DATA FOR THIS EXERCISE
::::::

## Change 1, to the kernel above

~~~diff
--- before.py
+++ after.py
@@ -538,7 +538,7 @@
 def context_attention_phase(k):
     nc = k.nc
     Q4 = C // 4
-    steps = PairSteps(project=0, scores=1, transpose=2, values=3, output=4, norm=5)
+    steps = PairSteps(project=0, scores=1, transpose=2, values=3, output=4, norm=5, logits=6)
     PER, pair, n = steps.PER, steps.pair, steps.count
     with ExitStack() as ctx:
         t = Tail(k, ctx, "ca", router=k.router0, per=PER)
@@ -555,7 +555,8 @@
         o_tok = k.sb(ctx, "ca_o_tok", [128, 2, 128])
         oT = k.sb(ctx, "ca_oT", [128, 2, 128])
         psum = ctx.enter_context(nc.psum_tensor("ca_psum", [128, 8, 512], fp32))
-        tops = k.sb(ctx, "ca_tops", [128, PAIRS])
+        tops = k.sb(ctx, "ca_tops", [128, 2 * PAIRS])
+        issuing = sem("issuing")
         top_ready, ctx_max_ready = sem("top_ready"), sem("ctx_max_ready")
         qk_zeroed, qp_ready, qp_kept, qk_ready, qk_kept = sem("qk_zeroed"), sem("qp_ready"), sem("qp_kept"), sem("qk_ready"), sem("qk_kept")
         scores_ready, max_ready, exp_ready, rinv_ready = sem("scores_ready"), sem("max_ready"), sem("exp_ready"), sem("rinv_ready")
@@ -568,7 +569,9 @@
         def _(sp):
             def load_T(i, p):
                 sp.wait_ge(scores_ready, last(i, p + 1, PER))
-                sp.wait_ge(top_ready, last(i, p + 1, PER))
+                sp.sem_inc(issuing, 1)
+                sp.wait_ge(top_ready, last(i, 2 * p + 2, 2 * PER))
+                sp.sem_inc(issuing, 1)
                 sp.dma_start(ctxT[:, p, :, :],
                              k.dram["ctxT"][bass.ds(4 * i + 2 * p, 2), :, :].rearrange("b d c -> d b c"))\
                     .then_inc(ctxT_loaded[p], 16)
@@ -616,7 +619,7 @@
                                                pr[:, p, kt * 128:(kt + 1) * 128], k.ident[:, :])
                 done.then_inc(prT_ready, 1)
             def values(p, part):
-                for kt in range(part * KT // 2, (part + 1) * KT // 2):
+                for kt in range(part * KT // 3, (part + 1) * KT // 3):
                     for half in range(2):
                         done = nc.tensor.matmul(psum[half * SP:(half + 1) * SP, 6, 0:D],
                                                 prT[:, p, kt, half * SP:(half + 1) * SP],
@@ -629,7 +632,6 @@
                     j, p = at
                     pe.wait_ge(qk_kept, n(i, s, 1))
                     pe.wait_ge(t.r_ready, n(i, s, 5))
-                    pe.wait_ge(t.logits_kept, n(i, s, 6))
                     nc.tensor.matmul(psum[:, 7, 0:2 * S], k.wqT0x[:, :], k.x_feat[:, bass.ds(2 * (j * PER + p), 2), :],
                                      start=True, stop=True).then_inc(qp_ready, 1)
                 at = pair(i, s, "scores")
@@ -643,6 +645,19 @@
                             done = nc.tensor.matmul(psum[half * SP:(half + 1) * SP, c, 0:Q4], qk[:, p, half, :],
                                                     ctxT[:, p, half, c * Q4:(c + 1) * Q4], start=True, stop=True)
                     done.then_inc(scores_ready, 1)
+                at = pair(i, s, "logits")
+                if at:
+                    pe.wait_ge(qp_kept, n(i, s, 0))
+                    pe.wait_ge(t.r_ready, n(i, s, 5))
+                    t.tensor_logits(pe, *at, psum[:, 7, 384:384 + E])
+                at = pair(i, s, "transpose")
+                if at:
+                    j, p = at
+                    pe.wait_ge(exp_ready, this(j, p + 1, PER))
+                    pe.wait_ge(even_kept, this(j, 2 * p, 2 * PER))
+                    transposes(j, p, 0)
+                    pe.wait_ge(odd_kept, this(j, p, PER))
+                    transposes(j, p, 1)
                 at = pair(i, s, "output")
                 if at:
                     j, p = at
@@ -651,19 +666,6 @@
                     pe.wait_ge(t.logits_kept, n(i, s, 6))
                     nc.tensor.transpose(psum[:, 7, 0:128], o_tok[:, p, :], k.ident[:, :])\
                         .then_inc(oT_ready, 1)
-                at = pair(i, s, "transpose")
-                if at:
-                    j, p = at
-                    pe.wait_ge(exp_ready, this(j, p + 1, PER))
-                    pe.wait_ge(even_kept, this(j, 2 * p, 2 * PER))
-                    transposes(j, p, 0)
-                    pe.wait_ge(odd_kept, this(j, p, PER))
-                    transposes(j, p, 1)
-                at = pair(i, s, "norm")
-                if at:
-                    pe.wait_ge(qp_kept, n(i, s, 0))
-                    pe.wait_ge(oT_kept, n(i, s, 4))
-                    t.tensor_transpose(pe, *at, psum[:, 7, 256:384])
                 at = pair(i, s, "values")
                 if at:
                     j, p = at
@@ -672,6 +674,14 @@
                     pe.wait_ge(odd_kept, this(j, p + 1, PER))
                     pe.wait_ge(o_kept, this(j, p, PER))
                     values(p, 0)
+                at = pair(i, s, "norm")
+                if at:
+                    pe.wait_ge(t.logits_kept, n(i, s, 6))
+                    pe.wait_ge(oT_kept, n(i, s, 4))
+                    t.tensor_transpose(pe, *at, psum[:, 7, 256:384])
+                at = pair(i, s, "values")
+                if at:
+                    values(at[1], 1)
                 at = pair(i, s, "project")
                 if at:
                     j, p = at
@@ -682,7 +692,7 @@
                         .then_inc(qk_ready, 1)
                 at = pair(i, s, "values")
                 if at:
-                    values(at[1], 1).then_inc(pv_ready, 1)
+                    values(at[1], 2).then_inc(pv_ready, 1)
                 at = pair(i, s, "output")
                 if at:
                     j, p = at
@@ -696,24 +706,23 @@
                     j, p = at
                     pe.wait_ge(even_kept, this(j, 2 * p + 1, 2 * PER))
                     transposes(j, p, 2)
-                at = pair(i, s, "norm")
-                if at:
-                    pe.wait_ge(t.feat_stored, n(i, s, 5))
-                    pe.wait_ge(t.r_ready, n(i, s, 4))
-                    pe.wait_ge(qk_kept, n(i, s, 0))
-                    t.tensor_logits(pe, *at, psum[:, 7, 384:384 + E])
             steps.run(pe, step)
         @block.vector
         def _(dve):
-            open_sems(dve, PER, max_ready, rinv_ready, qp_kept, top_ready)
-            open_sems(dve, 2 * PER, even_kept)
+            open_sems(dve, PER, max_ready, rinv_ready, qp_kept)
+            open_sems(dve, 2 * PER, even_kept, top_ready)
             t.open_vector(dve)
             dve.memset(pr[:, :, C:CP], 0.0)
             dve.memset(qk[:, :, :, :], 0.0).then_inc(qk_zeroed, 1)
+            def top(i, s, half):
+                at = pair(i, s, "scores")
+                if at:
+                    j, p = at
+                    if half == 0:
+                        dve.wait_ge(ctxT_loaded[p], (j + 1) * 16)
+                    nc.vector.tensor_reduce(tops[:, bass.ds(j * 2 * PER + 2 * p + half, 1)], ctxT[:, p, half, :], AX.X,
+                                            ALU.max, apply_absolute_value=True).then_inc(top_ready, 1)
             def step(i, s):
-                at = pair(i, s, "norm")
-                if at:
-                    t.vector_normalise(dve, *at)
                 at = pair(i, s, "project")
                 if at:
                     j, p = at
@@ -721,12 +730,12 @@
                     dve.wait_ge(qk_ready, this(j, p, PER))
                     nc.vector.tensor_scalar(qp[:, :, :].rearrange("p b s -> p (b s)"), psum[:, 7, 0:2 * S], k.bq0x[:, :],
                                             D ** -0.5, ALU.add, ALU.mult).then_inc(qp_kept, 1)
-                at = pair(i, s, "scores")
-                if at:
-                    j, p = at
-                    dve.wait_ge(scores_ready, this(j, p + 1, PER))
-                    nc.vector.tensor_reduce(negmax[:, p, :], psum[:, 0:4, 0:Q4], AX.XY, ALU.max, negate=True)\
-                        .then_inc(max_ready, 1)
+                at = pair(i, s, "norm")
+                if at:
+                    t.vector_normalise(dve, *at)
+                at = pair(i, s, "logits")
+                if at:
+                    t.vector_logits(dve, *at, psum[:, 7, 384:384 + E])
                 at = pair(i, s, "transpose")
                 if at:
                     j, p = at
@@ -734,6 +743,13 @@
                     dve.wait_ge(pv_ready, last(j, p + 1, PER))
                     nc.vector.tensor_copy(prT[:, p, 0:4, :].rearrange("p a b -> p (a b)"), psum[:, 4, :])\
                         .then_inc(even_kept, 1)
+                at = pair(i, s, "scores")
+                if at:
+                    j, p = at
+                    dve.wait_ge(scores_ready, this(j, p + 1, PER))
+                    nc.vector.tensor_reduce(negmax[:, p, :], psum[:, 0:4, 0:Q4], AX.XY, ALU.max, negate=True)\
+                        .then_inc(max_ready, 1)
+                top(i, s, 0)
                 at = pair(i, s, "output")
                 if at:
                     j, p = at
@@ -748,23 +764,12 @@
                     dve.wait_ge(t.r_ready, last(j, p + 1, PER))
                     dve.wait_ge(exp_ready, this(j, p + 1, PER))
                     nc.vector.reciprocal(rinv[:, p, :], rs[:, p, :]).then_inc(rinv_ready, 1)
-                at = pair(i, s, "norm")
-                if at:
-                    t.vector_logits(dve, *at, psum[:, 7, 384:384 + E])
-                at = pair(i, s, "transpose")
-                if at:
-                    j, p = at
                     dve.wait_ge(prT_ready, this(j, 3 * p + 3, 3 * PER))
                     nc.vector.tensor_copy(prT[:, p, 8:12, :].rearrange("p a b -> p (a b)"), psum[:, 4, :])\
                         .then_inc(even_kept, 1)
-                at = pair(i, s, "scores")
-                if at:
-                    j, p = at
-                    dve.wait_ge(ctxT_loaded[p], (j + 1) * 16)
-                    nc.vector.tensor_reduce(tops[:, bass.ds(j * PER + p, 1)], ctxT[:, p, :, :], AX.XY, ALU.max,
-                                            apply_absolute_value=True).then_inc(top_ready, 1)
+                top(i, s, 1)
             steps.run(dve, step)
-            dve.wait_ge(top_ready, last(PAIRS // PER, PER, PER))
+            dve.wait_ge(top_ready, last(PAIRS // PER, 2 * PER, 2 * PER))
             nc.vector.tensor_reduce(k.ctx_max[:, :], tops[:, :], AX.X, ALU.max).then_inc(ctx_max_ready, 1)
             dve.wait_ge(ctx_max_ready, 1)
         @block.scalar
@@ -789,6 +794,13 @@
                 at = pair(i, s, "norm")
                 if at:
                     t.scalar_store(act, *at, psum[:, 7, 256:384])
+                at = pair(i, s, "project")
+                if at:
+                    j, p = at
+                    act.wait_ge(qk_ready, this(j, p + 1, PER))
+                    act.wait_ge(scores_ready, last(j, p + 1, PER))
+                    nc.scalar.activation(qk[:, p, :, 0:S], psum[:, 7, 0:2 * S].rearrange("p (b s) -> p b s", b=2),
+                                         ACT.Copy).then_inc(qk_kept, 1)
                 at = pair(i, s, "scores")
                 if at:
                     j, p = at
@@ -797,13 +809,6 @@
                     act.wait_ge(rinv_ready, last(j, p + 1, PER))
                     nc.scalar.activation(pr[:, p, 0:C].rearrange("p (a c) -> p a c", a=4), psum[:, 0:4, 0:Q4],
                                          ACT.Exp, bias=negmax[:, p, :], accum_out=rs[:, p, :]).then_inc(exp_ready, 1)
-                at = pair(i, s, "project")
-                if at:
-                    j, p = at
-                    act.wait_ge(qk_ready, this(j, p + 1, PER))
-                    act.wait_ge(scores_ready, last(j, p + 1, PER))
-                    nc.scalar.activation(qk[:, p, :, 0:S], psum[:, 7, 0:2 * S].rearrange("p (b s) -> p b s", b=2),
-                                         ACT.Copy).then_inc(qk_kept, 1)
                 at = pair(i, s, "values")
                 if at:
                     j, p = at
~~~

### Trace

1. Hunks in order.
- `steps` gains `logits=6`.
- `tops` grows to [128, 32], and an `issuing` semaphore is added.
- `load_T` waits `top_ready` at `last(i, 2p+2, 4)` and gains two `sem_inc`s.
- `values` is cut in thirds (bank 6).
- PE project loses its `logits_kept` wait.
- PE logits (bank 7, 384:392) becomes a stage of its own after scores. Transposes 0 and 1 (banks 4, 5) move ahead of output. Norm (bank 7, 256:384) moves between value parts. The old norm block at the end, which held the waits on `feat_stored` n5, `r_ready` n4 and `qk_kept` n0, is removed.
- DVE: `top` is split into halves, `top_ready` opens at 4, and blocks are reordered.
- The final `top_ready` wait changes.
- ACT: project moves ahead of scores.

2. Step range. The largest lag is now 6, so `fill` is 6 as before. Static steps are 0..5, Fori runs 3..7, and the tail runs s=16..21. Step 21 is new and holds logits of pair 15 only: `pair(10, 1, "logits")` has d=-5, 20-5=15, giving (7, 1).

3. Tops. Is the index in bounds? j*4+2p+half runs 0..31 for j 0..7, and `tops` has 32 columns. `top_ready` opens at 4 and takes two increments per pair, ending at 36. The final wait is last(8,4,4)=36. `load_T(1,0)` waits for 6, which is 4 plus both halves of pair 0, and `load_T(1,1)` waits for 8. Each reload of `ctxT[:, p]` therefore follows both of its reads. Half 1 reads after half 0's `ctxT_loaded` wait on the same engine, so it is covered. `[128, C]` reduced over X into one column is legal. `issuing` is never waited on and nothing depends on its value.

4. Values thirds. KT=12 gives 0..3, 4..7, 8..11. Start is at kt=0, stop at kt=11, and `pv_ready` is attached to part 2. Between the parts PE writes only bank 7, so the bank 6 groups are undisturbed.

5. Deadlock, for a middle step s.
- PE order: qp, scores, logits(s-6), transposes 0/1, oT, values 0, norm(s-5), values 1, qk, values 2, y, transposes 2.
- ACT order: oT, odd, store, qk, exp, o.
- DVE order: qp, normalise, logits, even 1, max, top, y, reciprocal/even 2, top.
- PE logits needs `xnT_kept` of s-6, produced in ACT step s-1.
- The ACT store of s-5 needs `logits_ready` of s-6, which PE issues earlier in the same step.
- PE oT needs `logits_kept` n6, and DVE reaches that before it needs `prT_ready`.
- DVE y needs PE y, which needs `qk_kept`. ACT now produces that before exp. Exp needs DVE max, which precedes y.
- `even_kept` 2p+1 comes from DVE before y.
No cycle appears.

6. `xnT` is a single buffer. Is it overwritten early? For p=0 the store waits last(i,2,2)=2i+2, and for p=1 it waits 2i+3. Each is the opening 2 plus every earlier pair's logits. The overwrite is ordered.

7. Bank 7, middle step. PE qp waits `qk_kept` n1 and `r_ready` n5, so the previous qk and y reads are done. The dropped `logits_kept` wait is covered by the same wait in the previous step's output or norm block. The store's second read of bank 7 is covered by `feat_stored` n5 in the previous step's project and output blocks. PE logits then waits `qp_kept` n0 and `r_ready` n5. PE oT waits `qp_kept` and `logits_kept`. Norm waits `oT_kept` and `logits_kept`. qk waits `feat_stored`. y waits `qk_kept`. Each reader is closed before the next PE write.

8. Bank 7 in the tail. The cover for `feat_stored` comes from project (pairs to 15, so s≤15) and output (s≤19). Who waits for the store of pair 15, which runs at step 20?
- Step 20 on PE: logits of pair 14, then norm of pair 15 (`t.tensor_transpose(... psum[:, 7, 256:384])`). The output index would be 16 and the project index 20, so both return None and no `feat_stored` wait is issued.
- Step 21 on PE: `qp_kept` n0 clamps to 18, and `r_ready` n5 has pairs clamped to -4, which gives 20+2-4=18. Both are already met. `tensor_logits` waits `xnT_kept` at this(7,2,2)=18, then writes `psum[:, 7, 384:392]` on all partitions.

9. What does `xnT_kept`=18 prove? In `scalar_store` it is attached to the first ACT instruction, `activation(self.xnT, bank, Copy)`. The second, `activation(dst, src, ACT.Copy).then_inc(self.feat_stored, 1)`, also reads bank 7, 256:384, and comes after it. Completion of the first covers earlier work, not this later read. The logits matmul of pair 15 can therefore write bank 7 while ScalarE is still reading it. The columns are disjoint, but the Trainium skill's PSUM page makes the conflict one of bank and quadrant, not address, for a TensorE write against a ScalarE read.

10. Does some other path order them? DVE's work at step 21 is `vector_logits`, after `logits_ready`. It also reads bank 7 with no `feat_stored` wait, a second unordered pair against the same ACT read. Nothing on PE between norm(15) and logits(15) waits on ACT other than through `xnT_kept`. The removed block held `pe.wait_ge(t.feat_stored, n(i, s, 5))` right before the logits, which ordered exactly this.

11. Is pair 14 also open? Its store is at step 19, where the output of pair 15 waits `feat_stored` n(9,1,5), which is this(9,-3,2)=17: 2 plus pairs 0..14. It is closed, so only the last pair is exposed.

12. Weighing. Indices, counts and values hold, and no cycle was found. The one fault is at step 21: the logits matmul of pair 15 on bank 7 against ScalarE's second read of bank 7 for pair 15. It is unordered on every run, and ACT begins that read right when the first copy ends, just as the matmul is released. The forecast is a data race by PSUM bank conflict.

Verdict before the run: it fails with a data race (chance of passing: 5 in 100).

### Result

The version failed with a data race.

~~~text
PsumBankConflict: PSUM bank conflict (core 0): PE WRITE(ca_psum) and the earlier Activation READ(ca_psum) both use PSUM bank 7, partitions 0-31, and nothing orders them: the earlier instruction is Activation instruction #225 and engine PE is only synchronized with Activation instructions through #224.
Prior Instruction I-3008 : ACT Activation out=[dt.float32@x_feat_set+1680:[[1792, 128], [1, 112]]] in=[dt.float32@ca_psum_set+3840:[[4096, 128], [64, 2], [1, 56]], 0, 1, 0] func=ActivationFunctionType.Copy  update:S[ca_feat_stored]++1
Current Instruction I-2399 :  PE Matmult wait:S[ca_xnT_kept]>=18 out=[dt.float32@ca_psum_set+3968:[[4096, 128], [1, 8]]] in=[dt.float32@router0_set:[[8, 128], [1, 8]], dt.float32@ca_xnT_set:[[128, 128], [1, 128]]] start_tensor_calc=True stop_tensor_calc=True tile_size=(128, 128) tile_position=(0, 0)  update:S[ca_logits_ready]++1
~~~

::::::

ASSIGNED TASK
In the data above, find the line with "2 * PAIRS])" and the line with "scores_ready, max_ready, exp_ready, rinv_ready". Retype both, plus every line between them, exactly.

RESPONSE BELOW
+        tops = k.sb(ctx, "ca_tops", [128, 2 * PAIRS])
+        issuing = sem("issuing")
         top_ready, ctx_max_ready = sem("top_ready"), sem("ctx_max_ready")
         qk_zeroed, qp_ready, qp_kept, qk_ready, qk_kept = sem("qk_zeroed"), sem("qp_ready"), sem("qp_kept"), sem("qk_ready"), sem("qk_kept")
         scores_ready, max_ready, exp_ready, rinv_ready = sem("scores_ready"), sem("max_ready"), sem("exp_ready"), sem("rinv_ready")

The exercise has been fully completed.